October 20,
1997
Technology bulletin
Late developments that shape engineering
by Michael Puttré, Associate Editor
For whom the bell tolls
"The Year 2000 problem will be a nuclear winter;
data destruction of unforeseen proportions." So
says Bob Bemer, the pioneer programmer who is credited
with the invention of ASCII type and coining the term
COBOL. Bemer, 77, has come out of retirement to take
on an issue of Damaclesian proportions: the so-called
"Y2K Problem." The turn of the century threatens
every computer program that calculates years as two-digit
numbers with chaos upon the stroke of midnight, January
1, 2000. At that moment, when the digits roll over to
"00," many computers will think they have
gone back in time to 1900 rather than forward into the
new millennium (or into the last year of the current
one, if you want to get technical). The result: locusts,
frogs, rivers of blood, cats and dogs living together.

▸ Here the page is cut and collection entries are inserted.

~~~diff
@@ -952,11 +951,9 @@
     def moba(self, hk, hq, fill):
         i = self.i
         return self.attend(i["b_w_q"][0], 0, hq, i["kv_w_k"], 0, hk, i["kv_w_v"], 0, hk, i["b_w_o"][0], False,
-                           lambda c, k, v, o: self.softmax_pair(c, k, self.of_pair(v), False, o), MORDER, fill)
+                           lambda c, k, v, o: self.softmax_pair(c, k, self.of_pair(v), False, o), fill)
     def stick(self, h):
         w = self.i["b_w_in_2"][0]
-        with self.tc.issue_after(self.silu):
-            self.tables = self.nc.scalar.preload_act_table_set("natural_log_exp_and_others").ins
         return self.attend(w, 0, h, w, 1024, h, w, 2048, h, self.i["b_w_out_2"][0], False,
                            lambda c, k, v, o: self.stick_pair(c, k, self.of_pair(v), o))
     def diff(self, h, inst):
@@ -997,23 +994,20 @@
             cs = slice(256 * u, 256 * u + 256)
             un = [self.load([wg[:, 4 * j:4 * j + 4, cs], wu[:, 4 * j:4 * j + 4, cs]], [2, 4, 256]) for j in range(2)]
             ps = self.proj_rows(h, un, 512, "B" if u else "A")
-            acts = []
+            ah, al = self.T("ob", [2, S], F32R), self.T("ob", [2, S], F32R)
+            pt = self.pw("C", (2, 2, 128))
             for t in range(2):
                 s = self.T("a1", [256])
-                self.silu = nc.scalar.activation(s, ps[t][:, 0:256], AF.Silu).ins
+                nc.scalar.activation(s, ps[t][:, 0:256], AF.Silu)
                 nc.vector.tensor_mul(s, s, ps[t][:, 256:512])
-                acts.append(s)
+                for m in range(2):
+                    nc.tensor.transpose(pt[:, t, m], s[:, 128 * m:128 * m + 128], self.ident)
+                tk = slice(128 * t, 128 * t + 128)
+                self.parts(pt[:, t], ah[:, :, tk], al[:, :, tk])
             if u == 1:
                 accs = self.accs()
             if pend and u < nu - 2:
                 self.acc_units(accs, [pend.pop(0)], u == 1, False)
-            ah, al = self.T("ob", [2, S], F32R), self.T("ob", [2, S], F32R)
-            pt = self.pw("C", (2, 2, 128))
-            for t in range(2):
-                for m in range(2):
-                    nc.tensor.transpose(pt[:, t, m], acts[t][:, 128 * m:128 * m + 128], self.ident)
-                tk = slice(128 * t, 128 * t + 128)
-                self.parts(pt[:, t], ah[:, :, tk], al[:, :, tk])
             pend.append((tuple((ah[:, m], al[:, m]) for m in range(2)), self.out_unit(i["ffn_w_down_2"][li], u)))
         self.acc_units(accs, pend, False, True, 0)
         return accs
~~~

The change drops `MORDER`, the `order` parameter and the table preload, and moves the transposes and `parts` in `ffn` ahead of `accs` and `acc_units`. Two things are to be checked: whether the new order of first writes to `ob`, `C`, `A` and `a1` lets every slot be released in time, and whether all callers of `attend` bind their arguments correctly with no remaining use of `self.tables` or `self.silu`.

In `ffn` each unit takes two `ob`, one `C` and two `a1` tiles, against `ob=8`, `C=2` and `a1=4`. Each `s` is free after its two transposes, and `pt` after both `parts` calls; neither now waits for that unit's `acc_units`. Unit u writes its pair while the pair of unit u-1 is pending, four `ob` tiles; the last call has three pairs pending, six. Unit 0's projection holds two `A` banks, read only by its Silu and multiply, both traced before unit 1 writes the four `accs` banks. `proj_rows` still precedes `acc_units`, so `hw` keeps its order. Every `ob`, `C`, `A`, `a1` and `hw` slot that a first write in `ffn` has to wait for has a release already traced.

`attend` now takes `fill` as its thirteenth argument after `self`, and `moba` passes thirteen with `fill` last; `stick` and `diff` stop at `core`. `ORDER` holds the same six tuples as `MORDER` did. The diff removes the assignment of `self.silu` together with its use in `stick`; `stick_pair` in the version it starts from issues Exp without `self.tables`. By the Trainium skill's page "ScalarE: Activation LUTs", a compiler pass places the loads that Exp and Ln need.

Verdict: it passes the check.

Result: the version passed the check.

Bemer charges the problem has been inevitable for decades,
when neither industry nor the U.S. Government would
standardize on a four digit methodology for recording
dates in software. "The lawsuits resulting from
all the data damage will be greater then from tobacco
and asbestos combined," Bemer predicts. What to
do? Well, Bemer has come up with a software fix, Vertex
2000, that searches for and replaces date sequences
in the object code of programs. This "piggybacking"
approach extends date fields from two digits to four,
providing millennium compliance without altering the
source code and with a minimal impact on system performance.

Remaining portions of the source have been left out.